Weighted Random Early Detection (WRED)
WRED is a method of congestion avoidance which manages and slows down TCP flows to prevent them from congesting a link.
Tail Drops are packets which are dropped when the queues are full, if trail drops occur then multiple packets usually get dropped this causes TCP to slow down considerably. It is more efficient to discard fewer packets before the queue gets full rather than have packets being tail dropped, WRED achieves this.

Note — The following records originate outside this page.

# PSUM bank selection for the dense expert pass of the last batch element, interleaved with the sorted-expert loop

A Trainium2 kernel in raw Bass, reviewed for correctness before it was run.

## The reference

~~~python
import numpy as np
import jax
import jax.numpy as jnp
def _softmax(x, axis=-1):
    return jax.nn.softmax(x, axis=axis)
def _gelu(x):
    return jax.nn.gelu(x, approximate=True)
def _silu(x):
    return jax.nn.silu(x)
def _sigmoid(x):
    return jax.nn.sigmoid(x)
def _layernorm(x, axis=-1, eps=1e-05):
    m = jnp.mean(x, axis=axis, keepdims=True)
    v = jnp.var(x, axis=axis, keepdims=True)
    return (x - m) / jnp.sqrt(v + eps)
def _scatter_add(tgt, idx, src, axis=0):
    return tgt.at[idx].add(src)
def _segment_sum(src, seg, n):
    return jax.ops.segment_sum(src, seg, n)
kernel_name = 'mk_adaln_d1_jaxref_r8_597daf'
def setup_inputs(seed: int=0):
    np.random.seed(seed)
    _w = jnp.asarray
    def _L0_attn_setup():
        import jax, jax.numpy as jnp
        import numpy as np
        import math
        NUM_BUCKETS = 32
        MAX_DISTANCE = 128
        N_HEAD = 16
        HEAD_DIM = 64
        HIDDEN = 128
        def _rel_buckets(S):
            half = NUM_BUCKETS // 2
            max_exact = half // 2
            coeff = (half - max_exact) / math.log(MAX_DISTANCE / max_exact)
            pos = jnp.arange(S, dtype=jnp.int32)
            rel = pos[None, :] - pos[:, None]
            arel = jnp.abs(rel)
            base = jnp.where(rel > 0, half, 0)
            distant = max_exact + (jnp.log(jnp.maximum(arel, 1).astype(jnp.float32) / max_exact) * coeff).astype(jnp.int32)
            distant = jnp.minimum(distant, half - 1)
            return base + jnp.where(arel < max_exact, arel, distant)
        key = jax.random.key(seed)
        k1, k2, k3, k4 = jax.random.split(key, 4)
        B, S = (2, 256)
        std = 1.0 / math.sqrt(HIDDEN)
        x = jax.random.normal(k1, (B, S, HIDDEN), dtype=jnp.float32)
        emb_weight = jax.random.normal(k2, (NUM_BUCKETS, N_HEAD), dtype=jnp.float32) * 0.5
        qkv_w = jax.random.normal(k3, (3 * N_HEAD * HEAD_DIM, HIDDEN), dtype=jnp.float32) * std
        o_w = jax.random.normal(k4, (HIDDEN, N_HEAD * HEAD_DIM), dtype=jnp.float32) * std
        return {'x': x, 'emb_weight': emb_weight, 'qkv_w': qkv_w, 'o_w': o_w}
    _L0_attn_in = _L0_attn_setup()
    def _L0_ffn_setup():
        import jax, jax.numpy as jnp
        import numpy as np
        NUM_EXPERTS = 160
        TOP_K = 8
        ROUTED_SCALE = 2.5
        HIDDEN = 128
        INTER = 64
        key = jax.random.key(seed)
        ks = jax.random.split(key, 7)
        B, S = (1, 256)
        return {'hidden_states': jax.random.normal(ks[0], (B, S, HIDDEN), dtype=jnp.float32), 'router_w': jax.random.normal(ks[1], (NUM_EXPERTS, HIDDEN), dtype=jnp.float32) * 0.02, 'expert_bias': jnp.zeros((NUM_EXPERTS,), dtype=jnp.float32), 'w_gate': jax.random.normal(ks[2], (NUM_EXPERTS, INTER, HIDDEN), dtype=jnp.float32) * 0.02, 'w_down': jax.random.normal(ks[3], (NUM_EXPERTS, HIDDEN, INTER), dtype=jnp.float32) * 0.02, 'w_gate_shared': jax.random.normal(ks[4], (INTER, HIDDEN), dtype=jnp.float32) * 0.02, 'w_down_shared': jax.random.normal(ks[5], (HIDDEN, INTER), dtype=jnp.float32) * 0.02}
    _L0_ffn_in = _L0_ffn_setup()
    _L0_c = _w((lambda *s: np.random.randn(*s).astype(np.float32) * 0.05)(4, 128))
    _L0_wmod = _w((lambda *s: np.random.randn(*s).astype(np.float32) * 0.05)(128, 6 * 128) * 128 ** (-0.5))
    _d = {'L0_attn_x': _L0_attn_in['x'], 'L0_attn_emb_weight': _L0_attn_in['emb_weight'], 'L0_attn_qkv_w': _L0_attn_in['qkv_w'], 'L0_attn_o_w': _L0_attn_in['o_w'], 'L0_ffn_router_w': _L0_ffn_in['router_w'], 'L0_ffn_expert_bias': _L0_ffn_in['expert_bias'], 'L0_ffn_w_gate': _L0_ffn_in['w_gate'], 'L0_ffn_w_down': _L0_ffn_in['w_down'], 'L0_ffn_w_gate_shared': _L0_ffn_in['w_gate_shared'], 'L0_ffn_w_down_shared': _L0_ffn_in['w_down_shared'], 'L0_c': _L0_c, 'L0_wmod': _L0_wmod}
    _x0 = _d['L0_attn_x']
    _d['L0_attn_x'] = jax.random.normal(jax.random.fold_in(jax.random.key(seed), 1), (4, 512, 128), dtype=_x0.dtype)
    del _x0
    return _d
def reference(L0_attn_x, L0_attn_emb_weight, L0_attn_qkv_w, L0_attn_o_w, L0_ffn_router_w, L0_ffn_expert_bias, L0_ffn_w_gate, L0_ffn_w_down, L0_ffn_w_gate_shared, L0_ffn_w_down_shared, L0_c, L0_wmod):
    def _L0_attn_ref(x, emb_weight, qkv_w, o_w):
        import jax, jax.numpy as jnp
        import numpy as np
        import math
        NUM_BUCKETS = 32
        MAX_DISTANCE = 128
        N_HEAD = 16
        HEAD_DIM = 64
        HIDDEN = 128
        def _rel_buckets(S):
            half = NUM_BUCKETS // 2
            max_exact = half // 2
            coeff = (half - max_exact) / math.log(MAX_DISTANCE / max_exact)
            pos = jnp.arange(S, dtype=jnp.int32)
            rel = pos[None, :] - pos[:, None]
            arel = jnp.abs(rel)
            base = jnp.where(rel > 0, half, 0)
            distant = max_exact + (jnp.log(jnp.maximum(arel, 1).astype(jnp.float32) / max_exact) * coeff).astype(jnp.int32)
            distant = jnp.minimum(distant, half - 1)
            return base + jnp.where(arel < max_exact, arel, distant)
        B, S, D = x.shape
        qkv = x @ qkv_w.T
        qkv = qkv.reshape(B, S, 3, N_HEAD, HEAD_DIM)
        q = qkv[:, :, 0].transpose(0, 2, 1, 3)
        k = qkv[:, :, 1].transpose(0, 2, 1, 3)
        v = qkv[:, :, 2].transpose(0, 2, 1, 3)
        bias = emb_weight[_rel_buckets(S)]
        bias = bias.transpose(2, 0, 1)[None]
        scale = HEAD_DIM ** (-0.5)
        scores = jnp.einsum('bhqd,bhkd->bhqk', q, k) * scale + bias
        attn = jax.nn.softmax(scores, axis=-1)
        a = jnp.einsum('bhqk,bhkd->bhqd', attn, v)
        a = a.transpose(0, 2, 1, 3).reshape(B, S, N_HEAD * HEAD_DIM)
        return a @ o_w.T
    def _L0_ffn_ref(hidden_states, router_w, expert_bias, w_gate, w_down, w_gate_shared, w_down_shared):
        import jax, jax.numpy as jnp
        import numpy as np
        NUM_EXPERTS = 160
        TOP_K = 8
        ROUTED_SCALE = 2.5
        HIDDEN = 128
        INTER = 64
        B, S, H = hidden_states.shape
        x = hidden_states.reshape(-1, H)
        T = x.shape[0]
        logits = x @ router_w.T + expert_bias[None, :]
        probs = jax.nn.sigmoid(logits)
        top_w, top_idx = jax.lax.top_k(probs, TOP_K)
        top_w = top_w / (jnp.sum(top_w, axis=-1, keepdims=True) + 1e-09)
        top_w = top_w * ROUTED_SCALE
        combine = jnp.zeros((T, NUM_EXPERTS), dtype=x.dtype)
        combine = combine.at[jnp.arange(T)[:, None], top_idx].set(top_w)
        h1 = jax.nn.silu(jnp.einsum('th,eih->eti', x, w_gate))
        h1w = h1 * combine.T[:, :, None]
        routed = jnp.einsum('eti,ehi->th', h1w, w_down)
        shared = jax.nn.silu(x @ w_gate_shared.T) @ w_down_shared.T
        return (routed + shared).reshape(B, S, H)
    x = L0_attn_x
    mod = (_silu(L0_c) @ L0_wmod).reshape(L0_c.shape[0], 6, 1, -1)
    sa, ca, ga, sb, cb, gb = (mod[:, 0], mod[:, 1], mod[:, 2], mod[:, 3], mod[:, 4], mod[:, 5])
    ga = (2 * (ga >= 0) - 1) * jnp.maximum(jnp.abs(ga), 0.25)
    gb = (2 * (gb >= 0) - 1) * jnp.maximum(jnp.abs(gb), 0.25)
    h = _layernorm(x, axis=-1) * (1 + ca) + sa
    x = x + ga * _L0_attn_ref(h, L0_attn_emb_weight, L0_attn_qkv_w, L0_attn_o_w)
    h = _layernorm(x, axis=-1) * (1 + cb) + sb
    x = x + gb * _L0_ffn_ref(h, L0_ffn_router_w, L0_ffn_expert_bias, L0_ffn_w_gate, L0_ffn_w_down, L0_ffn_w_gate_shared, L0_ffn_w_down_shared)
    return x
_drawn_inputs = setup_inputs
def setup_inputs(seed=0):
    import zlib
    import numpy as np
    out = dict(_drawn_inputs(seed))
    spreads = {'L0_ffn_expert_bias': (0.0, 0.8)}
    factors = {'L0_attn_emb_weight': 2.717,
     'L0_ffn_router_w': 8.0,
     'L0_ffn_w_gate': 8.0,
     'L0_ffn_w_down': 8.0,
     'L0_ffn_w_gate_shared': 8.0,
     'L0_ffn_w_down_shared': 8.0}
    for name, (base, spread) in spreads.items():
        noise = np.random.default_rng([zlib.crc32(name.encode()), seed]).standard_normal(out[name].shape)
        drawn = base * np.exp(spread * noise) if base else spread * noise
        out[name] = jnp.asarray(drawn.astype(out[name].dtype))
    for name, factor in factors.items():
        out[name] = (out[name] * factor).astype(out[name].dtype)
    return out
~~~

WRED looks at the average queue depth and compares this to the minimum & maximum queue depth. If the average queue depth stays below the minimum queue depth no packets will be dropped, but likewise if it goes past the maximum queue depth all packets will be dropped, this is called full drop and is different to tail drop as the buffers are not full but it works in a similar way. If the average queue depth is between the minimum & maximum queue depths then it will drop a percentage of packets from 0 to a maximum percent. The maximum percent to drop is defined in the Mark Probability Denominator (MPD), the simple formula is;
Drop % = 1 / MPD
For IPP 0 traffic the MPD defaults to 10, which results in a maximum of 10% (10% = 1 / 10) of the traffic being dropped between the minimum & maximum threshold, remember that if the average queue depth exceeds the the maximum threshold it will always drop 100% of the traffic. I have created a graph showing this below;
Not all queuing methods support WRED so it can only be configured on a physical interface (with FIFO), on a non LLQ class inside a CBWFQ policy map, or on an ATM VC.
WRED is configured on a physical interface or in a class within a policy map with the random-detect command. By default WRED will only look at IPP and not DSCP but we can use the random-detect dscp-based command to tell WRED to look at DSCP instead of IPP.
By default WRED will also respect the drop probability set in the DSCP value for Assured Forwarding by changing the default minimum drop threshold depending upon the drop proabibiltiy.
The WRED settings for each IPP or DSCP value can be changed with either of the following commands;
Random-detect precedence precedence-value min-threshold max-threshold [mark-probability-denominator]
Random-detect dscp dscp-value min-threshold max-threshold [mark-probability-denominator]
We can also change part of the WRED calculation which changes the formula for the rolling average queue depth, this is called the exponential weighting constant and changed with the command random-detect exponential weighting-constant exponent. Setting it to a high value makes the changing average move slower, and setting it to a low value makes it a quicker changing value, its not recommended that this is changed.